En effet, si une telle tendance à surligner l’ordinaire semble bien se manifester dans les pratiques et productions médiatiques, on peut aussi et dans le même temps constater la tendance inverse. Notre société semble célébrer l’exceptionnel, le surprenant, l’extraordinaire. Ainsi en est-il, en particulier sur les réseaux sociaux, de l’injonction implicite de se singulariser, de présenter ses tranches de vie, ses émotions comme un parcours singulier, hors du commun, pour ne pas dire héroïque. Comme si chacune et chacun d’entre nous devait construire et revendiquer sa propre « story » différentielle et unique. Ces deux forces opposées renforcent selon nous la nécessité d’une clarification, d’un redéploiement de l’analyse critique de l’ordinaire.
Si l’on s’en tient aux définitions données dans les dictionnaires, l’ordinaire serait ce « qui découle d’un ordre de choses ou appartient à un type présenté comme commun et normal ». En français, l’étymologie du mot, nous révèle qu’il est lié à l’ordre, à l’organisation régularisée. L’ordinaire serait en quelque sorte la résultante d’une mise en ordre acceptée, fonctionnelle et prévisible dans sa répétitivité, au point qu’elle tend à s’invisibiliser. Dans cet esprit, l’ordinaire peut être associé au normal : ce qui s’indifférencie dans la norme acceptée, dans l’ordre systémique établi.

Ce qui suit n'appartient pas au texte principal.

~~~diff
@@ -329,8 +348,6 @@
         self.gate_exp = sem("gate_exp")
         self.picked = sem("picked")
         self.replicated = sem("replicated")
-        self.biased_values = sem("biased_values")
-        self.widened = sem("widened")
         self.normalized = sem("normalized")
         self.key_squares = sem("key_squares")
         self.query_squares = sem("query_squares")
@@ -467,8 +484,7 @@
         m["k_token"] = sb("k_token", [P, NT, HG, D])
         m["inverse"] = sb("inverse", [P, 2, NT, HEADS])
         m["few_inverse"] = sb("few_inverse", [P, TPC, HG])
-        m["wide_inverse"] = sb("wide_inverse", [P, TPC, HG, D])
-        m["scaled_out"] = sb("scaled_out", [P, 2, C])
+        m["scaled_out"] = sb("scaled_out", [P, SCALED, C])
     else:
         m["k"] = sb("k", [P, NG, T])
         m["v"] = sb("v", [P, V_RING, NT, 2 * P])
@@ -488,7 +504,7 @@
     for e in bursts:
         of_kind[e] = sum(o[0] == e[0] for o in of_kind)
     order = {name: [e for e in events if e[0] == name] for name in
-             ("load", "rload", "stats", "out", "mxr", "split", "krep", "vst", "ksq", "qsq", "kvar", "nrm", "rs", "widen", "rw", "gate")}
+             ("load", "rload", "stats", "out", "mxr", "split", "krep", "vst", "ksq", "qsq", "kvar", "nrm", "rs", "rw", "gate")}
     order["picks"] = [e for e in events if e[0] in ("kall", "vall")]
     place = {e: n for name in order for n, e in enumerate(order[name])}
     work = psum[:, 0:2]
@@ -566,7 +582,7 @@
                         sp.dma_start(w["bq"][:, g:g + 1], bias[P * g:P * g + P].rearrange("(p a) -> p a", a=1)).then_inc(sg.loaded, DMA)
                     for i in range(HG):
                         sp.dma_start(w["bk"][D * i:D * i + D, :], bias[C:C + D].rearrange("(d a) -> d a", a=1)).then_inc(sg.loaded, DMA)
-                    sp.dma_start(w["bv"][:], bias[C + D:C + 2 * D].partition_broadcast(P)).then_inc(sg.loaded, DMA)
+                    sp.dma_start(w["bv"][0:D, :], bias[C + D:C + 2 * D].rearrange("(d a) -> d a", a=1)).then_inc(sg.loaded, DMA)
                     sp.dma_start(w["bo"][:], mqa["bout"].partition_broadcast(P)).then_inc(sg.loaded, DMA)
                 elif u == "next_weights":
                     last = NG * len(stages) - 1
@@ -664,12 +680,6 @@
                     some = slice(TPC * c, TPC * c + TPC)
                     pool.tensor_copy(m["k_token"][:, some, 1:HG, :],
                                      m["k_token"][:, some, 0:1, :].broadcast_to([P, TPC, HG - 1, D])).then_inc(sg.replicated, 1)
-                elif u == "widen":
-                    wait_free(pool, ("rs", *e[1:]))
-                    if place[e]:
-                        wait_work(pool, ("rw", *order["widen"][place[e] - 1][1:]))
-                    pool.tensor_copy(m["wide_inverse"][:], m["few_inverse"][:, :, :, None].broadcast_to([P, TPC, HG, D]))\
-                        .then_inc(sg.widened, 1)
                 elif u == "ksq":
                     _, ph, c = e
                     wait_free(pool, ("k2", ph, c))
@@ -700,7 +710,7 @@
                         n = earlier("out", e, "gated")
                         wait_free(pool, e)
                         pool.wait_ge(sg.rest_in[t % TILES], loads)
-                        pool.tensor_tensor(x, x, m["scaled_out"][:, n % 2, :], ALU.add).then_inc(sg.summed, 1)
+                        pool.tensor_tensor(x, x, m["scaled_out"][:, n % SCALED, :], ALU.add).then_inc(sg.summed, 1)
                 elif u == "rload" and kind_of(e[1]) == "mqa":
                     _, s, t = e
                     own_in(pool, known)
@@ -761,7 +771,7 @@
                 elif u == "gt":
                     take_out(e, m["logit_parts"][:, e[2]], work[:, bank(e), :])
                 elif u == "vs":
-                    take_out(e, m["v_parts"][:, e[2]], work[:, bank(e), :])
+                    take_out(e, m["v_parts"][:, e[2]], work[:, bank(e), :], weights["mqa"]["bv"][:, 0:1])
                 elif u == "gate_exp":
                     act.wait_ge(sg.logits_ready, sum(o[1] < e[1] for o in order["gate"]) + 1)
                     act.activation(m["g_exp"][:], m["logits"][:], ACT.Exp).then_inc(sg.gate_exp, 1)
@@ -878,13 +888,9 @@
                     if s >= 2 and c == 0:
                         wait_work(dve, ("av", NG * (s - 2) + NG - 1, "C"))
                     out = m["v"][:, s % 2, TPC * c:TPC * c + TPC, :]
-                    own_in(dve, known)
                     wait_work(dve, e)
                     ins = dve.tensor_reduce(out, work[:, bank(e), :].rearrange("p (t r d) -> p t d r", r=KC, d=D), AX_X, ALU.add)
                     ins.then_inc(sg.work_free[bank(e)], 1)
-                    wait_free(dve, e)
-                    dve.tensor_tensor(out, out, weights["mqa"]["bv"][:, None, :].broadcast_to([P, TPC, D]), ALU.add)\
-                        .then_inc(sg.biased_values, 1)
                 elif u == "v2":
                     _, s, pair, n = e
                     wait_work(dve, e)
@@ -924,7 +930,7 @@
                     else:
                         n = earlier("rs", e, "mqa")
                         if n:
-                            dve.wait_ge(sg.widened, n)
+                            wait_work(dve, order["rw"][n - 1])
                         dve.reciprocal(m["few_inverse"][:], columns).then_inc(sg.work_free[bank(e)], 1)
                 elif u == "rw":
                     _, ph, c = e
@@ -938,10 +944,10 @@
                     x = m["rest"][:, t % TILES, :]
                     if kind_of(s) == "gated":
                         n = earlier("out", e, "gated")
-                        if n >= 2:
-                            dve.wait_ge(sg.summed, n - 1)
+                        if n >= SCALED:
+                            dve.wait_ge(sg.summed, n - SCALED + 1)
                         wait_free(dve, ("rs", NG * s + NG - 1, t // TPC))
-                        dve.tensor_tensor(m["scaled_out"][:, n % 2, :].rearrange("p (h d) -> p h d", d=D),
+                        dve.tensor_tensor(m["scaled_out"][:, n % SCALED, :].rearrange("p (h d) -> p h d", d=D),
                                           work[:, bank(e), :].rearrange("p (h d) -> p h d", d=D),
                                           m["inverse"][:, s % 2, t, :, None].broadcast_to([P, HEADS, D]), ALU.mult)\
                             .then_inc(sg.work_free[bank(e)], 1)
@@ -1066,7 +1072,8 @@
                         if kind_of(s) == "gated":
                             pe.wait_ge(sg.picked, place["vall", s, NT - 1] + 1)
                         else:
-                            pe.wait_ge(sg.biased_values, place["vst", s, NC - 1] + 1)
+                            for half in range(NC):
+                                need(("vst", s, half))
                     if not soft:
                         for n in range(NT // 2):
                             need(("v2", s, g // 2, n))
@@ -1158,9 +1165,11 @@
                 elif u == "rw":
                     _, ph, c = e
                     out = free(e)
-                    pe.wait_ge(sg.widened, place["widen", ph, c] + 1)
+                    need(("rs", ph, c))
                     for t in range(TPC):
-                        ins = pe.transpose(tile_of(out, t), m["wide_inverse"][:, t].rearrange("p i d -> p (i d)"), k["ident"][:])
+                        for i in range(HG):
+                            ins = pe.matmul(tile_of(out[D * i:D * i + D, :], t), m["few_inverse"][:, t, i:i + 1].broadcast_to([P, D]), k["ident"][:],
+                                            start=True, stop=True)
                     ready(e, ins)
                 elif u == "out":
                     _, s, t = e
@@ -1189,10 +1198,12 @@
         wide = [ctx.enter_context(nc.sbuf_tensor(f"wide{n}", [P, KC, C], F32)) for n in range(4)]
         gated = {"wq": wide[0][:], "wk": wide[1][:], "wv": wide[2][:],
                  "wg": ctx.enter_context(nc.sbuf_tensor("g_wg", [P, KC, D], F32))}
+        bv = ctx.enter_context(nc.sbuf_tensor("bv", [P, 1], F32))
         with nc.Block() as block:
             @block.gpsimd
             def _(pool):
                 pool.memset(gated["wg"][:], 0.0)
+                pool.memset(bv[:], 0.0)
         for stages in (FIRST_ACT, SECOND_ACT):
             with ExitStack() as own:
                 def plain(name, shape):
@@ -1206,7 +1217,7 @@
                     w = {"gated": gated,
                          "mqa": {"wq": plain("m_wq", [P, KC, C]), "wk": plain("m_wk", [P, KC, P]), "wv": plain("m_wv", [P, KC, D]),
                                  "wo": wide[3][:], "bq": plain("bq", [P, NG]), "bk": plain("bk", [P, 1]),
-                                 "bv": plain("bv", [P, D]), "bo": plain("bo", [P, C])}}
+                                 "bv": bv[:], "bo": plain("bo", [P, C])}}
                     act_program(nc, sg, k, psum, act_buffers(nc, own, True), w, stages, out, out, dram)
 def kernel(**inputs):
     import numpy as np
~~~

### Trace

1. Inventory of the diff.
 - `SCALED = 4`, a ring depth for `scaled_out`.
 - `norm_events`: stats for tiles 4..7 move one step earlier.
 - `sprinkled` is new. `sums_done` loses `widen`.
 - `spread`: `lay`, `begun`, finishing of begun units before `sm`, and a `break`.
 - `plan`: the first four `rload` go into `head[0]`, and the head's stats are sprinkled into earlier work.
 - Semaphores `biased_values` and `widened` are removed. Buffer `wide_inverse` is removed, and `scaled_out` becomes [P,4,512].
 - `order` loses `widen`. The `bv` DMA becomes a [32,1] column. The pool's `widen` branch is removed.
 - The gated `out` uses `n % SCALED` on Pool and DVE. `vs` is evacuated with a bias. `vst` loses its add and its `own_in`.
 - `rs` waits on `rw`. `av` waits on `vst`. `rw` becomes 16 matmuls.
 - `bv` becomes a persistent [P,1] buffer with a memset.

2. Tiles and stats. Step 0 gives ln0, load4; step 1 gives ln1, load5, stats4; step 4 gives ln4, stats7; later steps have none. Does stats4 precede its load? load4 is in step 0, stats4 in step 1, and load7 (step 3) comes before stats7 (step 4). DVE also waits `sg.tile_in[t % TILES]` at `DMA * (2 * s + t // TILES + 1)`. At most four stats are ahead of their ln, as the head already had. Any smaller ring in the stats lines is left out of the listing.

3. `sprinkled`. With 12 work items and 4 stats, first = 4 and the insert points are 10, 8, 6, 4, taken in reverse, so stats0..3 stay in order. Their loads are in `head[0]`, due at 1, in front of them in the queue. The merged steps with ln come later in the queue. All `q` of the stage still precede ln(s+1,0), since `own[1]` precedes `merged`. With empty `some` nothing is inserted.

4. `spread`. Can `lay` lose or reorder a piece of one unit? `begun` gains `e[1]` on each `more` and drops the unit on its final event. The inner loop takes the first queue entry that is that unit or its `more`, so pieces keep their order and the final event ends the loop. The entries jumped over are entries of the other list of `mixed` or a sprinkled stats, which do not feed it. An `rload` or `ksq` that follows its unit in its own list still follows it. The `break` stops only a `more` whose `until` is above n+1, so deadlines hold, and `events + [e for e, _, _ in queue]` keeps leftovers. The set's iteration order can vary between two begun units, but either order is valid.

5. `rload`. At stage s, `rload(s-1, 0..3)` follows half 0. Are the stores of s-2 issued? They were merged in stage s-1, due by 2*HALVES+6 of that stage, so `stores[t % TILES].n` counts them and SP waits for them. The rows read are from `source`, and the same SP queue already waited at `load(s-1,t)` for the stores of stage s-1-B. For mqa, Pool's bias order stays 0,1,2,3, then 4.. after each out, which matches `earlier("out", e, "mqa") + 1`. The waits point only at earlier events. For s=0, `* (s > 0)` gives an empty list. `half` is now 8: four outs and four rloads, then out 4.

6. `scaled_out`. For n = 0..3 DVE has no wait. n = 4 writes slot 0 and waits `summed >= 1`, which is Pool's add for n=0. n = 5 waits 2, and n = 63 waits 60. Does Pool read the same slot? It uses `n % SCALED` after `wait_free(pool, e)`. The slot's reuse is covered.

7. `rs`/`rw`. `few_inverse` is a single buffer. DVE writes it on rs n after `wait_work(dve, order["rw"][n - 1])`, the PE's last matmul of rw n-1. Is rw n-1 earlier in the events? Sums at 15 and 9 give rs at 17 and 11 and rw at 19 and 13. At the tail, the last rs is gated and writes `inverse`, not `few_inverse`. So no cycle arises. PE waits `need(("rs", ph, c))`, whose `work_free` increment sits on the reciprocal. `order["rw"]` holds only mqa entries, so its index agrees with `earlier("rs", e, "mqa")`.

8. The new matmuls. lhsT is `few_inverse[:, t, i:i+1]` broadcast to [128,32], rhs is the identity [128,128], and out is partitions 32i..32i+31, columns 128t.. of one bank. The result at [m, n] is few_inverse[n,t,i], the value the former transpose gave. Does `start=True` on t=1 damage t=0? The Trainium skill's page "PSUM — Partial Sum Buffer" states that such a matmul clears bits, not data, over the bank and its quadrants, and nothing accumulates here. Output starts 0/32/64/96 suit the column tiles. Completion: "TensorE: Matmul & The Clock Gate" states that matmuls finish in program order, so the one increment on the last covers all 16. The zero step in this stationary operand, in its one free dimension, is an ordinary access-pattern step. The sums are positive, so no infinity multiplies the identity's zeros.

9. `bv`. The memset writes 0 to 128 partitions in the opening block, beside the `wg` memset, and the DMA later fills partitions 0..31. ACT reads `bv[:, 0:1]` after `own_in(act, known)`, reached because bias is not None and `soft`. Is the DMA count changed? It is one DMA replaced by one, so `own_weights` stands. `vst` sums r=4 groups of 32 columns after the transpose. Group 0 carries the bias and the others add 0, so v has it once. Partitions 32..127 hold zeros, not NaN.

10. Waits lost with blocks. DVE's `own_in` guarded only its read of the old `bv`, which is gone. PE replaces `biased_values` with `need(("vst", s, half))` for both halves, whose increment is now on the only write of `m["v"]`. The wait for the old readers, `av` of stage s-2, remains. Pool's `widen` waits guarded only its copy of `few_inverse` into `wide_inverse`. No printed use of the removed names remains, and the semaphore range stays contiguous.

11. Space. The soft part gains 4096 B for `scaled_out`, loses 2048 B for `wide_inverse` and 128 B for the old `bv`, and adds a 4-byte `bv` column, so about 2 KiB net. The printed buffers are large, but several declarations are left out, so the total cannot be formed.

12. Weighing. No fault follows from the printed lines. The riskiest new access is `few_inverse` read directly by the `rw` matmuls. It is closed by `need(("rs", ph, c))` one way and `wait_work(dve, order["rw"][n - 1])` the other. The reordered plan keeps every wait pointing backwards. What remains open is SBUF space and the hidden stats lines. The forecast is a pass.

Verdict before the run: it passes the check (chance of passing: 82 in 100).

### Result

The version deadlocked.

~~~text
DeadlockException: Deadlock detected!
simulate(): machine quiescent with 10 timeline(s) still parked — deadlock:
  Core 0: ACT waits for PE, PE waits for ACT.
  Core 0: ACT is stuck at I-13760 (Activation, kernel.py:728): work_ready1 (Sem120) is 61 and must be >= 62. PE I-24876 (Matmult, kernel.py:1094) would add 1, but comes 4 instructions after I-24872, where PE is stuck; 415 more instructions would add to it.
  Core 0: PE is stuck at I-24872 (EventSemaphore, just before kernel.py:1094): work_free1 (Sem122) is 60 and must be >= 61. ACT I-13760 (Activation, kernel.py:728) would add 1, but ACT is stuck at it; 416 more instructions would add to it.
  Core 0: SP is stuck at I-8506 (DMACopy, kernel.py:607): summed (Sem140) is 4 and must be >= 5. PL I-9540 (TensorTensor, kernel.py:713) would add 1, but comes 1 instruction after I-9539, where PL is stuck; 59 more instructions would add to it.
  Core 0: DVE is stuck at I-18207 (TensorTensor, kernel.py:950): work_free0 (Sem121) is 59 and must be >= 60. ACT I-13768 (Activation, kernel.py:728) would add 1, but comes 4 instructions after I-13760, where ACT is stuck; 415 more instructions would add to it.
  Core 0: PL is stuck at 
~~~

Le terme semble également renvoyer à d’autres : le banal, voire le trivial, impliquant dès lors une perception différenciée de ce que l’ordinaire recouvre pour celles et ceux qui l’expérimentent ou qui l’investiguent. Comme le dit Lefebvre, « le plus familier est le plus riche d’inconnu » (1958[1947], p.148). Il s’inscrit de par sa nature dans le flux de la vie (Laugier, 2022) et la quotidienneté des individus (de Certeau, 1990), il est tellement vu et visible qu’il en devient invisible (Miller, 2009). Il semble alors particulièrement opportun d’attentivement s’y intéresser dans les cultures médiatiques, dont la notion extensive permet de considérer tout à la fois la pluralité et l’éclatement des supports, des récits et des imaginaires, des usages et des pratiques, la mixité des objets (Lits, 2005). Souvent infuses, immanentes (Marion, 1997), ces cultures médiatiques, malgré leur apparence de spontanéité et d’évanescence, tressent un cadre de référence prégnant qui influence fortement notre manière d’interpréter le monde.
Ce colloque souhaite donc répondre aux questionnements suivants : quel(s) rôle(s) l’ordinaire occupe-t-il dans les cultures médiatiques d’hier et d’aujourd’hui ? Comment les chercheur⸱euses peuvent-il⸱elles se saisir de l’ordinaire médiatique compte tenu de sa dimension dynamique ?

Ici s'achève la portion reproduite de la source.